La politique scolaire actuelle se poursuit, même dans le brouillard actuel, et se revendique de l’impulsion donnée par G. Attal avec son « choc des savoirs ». Quelle analyse en faites-vous ?
Didier Delignières : La politique néolibérale de l’éducation vise à protéger le parcours scolaire des élites et à organiser délibérément la ségrégation scolaire. Le « choc des savoirs » n’en est qu’un avatar, destiné aux enfants des milieux populaires, qui devront s’en contenter, alors que les autres trouveront toujours matière à aller au-delà. L’EPS n’est pour le moment pas concernée, et elle a tout intérêt à rester à l’écart.
Puisse aussi l’EPS ne pas se considérer comme le dernier rempart face à la sédentarité, et se sentir obligée de s’aligner sur le « bouger à tout prix ». L’EPS ne règlera pas en 2 ou 3 heures par semaine des problèmes qui renvoient aussi à l’alimentation, à l’urbanisme, à la politique des mobilités.
Enfin, le néolibéralisme tend à favoriser la centration sur l’individu, le respect de ses aspirations, de ses talents. Soyons clairs : l’École n’est pas une agence de développement personnel. Elle n’est pas au service des envies individuelles, mais des besoins collectifs. Le pédocentrisme risque surtout de confiner chacun dans ce qu’il est, et dans ses déterminismes sociaux et familiaux. Ce qui ruine tout espoir d’émancipation.

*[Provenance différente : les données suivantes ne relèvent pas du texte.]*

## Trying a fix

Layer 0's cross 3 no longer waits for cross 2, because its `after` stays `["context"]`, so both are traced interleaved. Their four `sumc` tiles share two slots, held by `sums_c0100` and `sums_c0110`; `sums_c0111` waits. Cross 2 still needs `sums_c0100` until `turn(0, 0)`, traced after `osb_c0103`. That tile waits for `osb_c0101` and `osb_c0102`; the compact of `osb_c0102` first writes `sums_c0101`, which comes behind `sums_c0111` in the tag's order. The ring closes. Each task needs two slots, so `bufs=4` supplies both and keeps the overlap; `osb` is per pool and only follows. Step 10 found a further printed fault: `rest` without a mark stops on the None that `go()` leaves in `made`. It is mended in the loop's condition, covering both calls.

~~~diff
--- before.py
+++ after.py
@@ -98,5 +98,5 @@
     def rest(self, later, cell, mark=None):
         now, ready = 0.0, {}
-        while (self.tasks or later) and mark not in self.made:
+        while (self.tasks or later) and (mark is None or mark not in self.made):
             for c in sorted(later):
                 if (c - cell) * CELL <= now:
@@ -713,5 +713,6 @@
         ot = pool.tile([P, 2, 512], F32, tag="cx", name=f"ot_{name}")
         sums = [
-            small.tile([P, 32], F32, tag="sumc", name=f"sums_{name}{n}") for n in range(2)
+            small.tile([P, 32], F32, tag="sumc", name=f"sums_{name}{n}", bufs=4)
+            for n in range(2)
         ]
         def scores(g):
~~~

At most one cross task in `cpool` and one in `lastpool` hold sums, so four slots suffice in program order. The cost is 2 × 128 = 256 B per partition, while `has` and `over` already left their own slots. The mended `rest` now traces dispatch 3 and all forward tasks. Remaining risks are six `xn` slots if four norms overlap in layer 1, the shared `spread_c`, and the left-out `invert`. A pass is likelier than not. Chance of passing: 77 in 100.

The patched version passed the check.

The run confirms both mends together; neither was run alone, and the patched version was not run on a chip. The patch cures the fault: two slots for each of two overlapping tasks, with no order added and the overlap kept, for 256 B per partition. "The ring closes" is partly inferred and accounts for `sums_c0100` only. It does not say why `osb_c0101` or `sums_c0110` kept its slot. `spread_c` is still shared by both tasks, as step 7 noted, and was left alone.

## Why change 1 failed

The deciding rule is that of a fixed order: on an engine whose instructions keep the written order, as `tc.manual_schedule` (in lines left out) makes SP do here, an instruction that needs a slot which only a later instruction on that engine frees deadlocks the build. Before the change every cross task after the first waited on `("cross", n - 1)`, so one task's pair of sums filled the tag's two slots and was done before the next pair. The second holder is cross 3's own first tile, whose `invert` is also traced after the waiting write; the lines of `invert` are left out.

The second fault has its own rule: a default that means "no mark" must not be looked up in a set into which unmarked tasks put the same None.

Christian Couturier : L’École française continue de plonger dans les enquêtes internationales. La « communication » est devenue le moyen pour les gouvernants de masquer les véritables mobiles que rappelle ici Didier. Le « choc des savoirs » ne concerne aucunement les savoirs, et si choc il y a, c’est pour les enseignant·es, les élèves, les parents, la prise de conscience du démantèlement de l’École publique au nom d’une austérité ciblée. Car pendant ce temps-là l’école privée prospère, avec autour de 10 milliards de financement public, un taux d’élèves par classe inférieur à la moyenne française, un recrutement de moins en moins mixte socialement, etc.
Alors que tout montre qu’il faudrait construire du commun, pour faire société, pour faire face au communautarisme, au racisme, au masculinisme et tout ce qui conduit à des formes d’apartheid, c’est l’inverse qui s’organise, par un abandon progressif, justement, des savoirs qui constituent pourtant le chemin le plus prometteur pour que ne se concrétisent pas les risques sombres que l’on voit poindre : abandon de l’idéal démocratique, reflux de la prise de conscience écologique, ségrégation sociale maximale.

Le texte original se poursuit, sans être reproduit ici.